I have set epoch 10, can I copy these two files from epoch 10 directly to the first nine?

The weights of projector are saved in non_lora_trainables.bin, which is unfrozen during sft stage.

wuwu-C commented 6 months ago

Thank you for your reply！but I also have some question

The weights of projector are saved in non_lora_trainables.bin, which is unfrozen during sft stage.

non_lora_trainable.bin is not storing the weight without lora trimming part, shouldn't it be frozen? Why is it a weight store for projectors?

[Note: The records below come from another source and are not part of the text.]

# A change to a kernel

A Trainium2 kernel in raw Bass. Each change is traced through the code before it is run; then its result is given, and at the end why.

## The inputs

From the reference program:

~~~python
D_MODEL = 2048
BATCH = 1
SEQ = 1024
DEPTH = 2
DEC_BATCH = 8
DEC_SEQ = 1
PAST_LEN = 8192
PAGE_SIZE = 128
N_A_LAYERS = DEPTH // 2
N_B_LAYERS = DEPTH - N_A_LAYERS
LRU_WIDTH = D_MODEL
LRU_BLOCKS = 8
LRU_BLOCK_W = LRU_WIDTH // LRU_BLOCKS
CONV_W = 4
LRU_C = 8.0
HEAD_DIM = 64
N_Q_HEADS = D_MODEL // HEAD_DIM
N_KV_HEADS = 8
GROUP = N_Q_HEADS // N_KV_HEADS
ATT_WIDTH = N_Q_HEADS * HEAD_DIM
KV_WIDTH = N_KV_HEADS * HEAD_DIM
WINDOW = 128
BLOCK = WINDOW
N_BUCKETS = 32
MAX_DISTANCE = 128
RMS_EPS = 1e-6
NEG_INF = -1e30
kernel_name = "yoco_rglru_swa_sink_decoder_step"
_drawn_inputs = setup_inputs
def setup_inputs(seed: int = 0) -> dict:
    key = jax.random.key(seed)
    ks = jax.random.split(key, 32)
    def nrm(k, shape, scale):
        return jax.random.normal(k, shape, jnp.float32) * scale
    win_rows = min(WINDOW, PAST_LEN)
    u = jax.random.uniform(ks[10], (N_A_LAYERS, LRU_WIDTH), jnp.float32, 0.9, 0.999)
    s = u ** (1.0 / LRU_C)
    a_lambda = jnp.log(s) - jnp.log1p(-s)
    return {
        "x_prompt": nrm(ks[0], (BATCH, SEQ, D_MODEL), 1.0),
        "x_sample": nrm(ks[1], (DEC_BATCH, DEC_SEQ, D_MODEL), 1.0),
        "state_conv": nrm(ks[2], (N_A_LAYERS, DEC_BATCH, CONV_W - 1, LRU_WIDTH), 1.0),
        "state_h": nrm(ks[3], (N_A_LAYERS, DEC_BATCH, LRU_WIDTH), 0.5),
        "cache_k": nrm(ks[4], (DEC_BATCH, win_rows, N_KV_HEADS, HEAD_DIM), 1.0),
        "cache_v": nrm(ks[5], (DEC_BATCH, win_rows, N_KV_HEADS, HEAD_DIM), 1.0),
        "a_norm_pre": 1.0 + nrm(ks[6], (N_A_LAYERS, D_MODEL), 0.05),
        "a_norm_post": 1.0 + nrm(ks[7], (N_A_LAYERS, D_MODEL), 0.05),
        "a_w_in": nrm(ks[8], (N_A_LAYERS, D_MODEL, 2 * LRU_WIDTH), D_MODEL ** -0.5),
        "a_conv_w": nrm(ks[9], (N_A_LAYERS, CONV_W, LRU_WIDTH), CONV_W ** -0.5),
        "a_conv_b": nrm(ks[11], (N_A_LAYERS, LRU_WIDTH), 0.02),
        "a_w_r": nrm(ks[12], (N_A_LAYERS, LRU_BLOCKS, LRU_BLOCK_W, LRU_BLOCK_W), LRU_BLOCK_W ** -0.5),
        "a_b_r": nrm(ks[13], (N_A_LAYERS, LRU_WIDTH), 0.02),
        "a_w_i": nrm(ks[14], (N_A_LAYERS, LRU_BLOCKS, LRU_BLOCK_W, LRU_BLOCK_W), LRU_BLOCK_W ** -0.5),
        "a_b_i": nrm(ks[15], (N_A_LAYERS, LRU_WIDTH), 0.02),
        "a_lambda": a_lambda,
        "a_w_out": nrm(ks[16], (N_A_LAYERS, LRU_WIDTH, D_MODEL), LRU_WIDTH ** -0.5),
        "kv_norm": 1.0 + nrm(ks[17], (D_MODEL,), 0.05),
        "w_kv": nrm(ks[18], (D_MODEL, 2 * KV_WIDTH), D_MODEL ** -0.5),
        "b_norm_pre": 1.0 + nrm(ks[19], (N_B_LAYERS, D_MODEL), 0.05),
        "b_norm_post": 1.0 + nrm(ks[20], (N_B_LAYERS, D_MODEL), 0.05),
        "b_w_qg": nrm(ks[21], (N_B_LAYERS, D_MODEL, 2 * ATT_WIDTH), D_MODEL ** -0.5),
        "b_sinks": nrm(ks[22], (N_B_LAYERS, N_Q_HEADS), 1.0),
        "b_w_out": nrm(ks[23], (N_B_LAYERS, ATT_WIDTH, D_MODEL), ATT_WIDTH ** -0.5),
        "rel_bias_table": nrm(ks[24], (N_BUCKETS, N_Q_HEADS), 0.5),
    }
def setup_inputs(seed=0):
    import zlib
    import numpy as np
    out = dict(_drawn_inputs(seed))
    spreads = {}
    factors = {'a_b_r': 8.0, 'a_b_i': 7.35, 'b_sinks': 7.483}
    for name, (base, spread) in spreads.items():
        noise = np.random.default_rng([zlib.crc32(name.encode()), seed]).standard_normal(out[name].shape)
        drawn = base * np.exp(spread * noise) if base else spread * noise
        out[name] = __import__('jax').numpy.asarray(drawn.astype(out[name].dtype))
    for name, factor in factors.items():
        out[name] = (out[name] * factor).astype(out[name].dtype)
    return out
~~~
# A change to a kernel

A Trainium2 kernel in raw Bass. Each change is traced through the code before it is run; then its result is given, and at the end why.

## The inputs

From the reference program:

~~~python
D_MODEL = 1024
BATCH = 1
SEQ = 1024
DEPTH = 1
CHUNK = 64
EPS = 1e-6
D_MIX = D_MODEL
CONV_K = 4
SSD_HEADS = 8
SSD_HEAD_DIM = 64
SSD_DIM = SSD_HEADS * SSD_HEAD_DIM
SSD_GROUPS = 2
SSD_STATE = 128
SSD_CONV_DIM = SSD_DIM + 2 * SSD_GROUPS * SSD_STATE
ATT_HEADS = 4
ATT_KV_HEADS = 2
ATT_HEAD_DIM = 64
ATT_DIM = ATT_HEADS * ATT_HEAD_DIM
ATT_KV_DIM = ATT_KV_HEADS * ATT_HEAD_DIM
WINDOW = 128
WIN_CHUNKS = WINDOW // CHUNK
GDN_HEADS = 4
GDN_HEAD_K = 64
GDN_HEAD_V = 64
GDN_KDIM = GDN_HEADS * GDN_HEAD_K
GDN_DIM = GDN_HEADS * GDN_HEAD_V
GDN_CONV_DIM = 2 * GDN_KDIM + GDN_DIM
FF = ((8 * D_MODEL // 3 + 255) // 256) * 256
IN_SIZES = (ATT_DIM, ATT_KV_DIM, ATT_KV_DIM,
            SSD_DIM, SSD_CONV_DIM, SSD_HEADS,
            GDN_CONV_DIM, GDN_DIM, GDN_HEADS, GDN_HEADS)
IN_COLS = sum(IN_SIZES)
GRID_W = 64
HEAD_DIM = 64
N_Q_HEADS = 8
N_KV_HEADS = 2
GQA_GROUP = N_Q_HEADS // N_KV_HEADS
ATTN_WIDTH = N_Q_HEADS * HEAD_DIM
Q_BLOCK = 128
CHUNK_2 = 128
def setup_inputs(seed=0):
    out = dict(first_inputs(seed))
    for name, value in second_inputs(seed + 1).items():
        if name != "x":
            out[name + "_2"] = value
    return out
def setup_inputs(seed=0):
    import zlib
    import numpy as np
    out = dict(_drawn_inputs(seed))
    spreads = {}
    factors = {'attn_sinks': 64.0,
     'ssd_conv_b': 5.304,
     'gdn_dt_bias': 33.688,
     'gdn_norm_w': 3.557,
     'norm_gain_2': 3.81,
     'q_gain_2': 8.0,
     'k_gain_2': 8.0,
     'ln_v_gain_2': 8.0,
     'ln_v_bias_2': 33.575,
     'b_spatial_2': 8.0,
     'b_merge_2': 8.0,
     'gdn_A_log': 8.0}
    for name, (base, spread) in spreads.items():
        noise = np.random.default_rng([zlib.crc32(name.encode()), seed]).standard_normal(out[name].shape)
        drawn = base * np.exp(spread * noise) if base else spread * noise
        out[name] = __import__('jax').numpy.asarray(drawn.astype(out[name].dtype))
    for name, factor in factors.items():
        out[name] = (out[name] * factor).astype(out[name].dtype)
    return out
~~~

In your previous answer, you said copy the two files to the corresponding weight folder.If it is unfrozen during sft stage, this way is incorrect.How can I merge the middle checkpoint file with lora. Can you give me more detailed explanation,thank you!

Isaachhh commented 6 months ago

Thank you for your reply！but I also have some question

The weights of projector are saved in non_lora_trainables.bin, which is unfrozen during sft stage.

non_lora_trainable.bin is not storing the weight without lora trimming part, shouldn't it be frozen? Why is it a weight store for projectors?

In your previous answer, you said copy the two files to the corresponding weight folder.If it is unfrozen during sft stage, this way is incorrect.How can I merge the middle checkpoint file with lora. Can you give me more detailed explanation,thank you!

non_lora_trainable, non_lora and trainable, so it stores projector because it's trained directly other than lora. Check here Try: a = torch.load('.../non_lora_trainables.bin') print(a.keys())
Yes, you are right. And you may need to edit the source code to save projector weights in the middle.